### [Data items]
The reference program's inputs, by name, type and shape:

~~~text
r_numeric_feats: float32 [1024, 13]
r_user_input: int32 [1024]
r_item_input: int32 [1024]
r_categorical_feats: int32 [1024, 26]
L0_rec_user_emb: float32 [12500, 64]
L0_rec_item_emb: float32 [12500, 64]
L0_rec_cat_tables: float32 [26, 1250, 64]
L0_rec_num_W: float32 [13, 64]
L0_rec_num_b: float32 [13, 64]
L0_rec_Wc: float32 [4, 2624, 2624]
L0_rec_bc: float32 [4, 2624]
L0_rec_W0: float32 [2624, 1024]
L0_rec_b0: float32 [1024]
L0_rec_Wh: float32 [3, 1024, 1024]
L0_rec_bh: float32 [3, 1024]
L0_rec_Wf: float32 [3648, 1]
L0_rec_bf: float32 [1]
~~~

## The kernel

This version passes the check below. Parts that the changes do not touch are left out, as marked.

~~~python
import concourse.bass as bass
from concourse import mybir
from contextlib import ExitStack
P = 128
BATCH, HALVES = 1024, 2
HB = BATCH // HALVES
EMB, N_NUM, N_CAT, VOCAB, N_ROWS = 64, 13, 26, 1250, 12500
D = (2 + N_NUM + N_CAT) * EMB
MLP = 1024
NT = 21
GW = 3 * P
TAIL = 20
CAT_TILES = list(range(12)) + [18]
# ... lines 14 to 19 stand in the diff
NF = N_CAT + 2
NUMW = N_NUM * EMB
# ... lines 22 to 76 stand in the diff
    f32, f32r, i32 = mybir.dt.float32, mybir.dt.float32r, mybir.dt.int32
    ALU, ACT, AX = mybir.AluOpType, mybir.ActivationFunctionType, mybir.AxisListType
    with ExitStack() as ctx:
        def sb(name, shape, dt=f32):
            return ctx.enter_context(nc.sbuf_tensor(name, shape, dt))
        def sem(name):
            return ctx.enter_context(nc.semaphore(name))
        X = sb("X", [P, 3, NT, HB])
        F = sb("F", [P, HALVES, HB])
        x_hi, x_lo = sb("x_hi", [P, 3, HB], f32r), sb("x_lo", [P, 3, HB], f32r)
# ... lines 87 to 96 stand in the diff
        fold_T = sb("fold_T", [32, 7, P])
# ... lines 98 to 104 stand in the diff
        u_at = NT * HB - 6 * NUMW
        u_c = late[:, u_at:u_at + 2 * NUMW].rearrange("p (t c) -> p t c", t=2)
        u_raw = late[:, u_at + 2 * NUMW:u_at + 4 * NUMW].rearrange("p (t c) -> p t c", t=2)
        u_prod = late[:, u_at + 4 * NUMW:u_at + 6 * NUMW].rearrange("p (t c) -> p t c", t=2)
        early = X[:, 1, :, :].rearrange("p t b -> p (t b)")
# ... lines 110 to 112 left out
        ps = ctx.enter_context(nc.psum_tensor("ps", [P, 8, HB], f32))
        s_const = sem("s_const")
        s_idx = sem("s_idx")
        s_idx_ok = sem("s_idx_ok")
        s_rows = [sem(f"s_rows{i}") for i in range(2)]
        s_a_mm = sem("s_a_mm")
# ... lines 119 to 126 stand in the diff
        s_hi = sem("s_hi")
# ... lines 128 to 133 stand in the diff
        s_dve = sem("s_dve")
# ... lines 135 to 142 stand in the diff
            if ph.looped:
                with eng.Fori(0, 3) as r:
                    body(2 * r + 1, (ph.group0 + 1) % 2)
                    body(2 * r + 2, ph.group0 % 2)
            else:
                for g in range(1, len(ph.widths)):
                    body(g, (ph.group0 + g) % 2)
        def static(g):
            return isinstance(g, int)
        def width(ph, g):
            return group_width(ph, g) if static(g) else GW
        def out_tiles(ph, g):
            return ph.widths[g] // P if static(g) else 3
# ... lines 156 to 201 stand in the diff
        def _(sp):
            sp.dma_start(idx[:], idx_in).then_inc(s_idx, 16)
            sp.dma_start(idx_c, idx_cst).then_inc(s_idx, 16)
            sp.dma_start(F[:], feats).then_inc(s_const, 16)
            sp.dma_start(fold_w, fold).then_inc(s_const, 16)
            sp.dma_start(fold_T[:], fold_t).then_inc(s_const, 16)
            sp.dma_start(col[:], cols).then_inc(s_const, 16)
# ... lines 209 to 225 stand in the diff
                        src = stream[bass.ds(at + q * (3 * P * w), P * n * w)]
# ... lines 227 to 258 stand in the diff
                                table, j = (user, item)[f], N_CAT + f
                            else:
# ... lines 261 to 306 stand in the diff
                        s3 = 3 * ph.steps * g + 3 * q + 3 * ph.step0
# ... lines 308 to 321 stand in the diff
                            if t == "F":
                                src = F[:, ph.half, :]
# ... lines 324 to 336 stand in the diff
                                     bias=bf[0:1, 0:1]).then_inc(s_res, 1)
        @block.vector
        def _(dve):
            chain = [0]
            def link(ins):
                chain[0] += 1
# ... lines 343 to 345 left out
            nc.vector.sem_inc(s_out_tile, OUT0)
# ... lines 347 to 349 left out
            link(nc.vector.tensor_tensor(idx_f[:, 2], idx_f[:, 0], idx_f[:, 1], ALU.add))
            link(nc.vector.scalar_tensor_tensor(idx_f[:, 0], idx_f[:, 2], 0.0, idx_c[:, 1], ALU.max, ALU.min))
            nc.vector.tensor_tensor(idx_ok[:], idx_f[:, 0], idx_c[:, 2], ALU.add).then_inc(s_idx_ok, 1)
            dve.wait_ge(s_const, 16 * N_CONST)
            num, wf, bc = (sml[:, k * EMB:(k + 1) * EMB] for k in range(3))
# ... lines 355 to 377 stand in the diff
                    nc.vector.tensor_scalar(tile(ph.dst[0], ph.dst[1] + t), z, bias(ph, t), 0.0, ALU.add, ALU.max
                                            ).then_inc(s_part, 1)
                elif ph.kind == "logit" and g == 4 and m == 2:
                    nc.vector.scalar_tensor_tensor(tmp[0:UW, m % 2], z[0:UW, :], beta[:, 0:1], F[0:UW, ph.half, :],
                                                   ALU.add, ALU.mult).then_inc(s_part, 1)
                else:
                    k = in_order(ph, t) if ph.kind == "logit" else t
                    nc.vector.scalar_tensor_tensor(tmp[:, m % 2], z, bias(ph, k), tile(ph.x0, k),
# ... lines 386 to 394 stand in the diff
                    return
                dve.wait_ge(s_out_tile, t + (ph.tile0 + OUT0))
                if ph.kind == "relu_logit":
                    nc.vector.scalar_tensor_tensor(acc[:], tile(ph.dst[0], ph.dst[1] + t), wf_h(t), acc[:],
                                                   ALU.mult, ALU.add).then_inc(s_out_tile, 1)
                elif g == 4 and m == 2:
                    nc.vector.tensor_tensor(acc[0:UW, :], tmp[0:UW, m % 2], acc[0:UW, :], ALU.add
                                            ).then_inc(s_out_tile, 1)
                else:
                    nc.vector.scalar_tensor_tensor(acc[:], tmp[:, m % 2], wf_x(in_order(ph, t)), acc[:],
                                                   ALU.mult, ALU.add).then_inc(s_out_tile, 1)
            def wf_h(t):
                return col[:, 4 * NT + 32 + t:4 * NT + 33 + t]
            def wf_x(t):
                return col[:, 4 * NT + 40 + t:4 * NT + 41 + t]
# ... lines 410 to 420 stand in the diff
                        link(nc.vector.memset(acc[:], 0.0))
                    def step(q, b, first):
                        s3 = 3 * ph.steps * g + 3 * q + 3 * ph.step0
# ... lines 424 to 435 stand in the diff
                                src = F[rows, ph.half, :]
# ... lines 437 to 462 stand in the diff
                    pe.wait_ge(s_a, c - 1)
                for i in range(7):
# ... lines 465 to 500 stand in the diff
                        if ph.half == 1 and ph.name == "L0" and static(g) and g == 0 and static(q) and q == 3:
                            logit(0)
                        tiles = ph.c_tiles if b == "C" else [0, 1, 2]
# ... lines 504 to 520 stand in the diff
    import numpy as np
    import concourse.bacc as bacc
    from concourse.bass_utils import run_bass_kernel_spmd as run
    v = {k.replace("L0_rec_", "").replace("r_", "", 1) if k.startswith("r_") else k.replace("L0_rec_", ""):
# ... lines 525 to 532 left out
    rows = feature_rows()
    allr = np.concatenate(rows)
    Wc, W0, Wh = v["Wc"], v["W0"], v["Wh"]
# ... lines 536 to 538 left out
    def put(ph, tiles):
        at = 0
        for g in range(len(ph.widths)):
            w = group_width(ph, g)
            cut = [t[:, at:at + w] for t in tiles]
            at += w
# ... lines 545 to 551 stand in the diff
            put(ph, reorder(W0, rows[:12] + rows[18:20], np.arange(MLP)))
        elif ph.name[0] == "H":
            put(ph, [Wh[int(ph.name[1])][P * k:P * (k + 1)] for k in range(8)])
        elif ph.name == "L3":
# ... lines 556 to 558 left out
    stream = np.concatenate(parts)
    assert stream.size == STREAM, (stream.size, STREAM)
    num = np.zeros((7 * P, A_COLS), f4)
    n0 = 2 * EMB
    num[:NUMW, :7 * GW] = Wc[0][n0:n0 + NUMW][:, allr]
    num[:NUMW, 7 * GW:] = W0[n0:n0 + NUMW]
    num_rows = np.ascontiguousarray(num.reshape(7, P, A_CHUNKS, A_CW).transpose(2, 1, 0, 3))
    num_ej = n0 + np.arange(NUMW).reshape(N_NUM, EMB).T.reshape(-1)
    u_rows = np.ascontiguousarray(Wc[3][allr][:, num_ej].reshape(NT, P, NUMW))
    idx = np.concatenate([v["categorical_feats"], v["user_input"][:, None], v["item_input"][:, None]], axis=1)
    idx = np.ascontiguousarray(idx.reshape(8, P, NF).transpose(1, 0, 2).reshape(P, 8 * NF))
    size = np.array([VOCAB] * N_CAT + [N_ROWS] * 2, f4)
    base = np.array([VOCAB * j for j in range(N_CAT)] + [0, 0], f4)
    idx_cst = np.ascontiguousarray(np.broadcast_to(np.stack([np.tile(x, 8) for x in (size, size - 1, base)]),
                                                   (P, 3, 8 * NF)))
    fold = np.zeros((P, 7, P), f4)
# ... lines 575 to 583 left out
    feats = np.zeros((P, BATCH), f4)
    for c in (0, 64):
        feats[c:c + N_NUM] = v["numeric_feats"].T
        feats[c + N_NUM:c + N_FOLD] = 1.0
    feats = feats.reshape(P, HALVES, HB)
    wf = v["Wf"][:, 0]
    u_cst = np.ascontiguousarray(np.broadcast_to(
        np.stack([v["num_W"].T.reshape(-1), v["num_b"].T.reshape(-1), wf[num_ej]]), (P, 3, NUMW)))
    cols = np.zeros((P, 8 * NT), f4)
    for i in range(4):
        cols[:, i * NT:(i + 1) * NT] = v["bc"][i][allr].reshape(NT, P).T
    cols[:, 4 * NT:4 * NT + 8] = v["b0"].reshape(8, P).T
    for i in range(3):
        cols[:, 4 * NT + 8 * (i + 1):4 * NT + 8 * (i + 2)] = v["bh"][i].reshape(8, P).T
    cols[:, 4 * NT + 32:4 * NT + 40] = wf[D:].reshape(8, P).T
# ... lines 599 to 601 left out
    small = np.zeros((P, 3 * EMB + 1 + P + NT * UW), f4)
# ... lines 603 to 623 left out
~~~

### [Work to be completed]
Where does the string "link" appear in the records above? Return every line that holds it.

### [Answer for the task]
            def link(ins):
            link(nc.vector.tensor_tensor(idx_f[:, 2], idx_f[:, 0], idx_f[:, 1], ALU.add))
            link(nc.vector.scalar_tensor_tensor(idx_f[:, 0], idx_f[:, 2], 0.0, idx_c[:, 1], ALU.max, ALU.min))
                        link(nc.vector.memset(acc[:], 0.0))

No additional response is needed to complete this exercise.